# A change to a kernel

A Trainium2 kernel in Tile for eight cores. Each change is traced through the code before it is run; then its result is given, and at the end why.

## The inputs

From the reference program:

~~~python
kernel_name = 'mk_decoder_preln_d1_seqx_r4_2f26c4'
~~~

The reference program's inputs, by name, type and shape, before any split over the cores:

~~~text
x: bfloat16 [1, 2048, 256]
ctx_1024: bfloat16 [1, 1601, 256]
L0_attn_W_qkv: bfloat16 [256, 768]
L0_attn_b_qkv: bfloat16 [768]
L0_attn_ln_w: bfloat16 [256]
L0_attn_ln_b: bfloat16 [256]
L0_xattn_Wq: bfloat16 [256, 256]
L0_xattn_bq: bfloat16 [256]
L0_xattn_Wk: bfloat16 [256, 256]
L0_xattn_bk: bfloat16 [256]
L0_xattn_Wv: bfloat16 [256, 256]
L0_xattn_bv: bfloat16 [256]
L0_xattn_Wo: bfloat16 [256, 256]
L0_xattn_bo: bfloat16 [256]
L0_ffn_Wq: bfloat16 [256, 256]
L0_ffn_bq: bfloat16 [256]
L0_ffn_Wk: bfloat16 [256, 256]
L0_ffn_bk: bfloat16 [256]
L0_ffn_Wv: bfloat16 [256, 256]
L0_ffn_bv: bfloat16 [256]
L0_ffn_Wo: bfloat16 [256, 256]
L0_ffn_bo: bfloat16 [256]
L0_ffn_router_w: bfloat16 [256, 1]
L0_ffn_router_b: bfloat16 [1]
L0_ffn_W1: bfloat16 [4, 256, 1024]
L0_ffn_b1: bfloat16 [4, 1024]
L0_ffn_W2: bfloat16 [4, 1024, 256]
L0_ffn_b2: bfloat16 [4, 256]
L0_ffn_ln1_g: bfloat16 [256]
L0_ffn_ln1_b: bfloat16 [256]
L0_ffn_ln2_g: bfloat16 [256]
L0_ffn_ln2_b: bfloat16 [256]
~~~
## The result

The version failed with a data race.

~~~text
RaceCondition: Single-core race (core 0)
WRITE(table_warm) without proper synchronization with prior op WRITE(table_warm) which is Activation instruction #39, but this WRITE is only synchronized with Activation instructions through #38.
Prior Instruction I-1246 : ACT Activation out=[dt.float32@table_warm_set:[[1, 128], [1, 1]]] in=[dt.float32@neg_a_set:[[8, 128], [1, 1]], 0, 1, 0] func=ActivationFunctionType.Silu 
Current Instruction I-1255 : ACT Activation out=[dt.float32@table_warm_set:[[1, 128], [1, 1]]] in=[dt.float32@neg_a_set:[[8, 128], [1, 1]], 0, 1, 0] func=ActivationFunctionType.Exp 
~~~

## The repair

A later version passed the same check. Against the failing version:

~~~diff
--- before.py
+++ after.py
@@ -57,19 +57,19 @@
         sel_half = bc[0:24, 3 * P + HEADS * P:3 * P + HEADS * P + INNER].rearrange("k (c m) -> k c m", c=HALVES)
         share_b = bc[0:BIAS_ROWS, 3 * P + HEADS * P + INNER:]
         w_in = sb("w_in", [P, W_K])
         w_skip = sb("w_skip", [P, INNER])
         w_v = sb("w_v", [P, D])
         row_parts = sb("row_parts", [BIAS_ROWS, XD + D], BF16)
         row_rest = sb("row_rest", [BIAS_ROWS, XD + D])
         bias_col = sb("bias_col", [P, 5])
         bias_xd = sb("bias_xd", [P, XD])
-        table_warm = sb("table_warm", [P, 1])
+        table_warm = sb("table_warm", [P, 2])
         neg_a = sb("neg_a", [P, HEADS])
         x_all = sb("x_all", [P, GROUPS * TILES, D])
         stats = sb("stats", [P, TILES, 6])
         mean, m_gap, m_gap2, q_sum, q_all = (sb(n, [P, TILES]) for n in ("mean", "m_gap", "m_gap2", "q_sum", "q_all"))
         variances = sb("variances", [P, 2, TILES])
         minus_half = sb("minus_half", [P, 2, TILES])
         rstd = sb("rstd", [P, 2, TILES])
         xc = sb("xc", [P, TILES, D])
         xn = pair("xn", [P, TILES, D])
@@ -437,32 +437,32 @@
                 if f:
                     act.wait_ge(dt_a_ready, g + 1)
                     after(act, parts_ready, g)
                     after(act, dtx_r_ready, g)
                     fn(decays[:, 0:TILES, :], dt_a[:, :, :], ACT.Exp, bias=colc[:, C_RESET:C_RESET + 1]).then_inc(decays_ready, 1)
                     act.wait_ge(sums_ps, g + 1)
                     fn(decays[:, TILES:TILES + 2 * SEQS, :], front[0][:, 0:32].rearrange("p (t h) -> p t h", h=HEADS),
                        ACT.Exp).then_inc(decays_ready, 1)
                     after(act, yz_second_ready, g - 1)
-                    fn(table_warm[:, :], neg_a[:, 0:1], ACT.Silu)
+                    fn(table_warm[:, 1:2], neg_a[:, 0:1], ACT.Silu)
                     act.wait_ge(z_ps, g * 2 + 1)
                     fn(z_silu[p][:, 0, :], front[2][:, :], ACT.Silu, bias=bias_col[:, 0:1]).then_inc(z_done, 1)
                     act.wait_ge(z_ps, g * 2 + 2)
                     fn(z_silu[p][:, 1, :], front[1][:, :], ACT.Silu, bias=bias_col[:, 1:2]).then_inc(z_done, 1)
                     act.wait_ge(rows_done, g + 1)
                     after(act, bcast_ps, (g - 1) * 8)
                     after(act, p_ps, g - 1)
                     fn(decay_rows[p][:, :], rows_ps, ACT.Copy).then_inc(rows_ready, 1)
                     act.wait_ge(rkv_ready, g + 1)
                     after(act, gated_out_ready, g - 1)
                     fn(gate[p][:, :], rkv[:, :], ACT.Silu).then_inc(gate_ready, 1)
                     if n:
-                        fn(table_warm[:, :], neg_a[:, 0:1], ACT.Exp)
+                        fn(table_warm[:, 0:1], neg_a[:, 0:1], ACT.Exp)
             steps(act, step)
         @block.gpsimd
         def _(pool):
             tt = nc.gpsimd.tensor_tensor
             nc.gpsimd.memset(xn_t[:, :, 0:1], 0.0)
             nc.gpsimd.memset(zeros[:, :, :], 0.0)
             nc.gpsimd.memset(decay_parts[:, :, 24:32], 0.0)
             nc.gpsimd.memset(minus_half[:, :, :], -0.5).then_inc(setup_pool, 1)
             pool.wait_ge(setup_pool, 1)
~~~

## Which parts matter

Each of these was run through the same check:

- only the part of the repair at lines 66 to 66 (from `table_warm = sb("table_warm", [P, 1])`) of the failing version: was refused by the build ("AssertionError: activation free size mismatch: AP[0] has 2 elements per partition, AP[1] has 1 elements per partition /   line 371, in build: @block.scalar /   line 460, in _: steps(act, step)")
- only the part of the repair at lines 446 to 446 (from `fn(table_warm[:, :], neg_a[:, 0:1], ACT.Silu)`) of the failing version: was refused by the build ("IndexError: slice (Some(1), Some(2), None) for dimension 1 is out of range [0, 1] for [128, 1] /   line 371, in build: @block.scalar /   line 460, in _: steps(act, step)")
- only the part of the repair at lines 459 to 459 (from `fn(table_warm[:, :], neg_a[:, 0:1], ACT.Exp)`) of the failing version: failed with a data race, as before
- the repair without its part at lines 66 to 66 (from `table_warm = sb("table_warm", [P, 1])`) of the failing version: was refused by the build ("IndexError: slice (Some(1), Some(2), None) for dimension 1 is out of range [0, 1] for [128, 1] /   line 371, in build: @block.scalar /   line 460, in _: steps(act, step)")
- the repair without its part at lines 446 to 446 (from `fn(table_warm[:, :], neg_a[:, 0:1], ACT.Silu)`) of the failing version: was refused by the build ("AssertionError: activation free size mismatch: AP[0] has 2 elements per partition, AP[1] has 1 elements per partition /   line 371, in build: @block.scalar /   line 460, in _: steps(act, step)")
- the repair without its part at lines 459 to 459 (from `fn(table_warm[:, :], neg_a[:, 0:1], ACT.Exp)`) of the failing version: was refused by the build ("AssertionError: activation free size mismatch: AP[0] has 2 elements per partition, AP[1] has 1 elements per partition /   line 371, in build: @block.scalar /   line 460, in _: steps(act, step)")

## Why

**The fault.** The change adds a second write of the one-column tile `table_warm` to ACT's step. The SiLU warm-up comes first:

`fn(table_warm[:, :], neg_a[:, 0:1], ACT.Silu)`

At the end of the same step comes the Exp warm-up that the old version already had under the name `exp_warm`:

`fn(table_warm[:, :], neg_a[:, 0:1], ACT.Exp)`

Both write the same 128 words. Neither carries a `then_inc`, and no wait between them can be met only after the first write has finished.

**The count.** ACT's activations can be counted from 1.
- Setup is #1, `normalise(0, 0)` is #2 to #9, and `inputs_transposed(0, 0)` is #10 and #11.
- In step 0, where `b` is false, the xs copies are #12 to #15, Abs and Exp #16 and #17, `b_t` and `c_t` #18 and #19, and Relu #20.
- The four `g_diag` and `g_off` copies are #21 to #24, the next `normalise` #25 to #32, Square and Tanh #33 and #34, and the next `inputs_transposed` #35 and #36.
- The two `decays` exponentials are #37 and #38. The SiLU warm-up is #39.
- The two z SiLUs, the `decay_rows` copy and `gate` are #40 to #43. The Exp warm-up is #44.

***

YOUR OBJECTIVE — The lines above from the one with "L0_ffn_ln2_g: bfloat16 [256]" through the one with "XD + D], BF16)" are to be duplicated exactly, ends included, with nothing added.

RESPONSE —
L0_ffn_ln2_g: bfloat16 [256]
L0_ffn_ln2_b: bfloat16 [256]
~~~
## The result

The version failed with a data race.

~~~text
RaceCondition: Single-core race (core 0)
WRITE(table_warm) without proper synchronization with prior op WRITE(table_warm) which is Activation instruction #39, but this WRITE is only synchronized with Activation instructions through #38.
Prior Instruction I-1246 : ACT Activation out=[dt.float32@table_warm_set:[[1, 128], [1, 1]]] in=[dt.float32@neg_a_set:[[8, 128], [1, 1]], 0, 1, 0] func=ActivationFunctionType.Silu 
Current Instruction I-1255 : ACT Activation out=[dt.float32@table_warm_set:[[1, 128], [1, 1]]] in=[dt.float32@neg_a_set:[[8, 128], [1, 1]], 0, 1, 0] func=ActivationFunctionType.Exp 
~~~

## The repair

A later version passed the same check. Against the failing version:

~~~diff
--- before.py
+++ after.py
@@ -57,19 +57,19 @@
         sel_half = bc[0:24, 3 * P + HEADS * P:3 * P + HEADS * P + INNER].rearrange("k (c m) -> k c m", c=HALVES)
         share_b = bc[0:BIAS_ROWS, 3 * P + HEADS * P + INNER:]
         w_in = sb("w_in", [P, W_K])
         w_skip = sb("w_skip", [P, INNER])
         w_v = sb("w_v", [P, D])
         row_parts = sb("row_parts", [BIAS_ROWS, XD + D], BF16)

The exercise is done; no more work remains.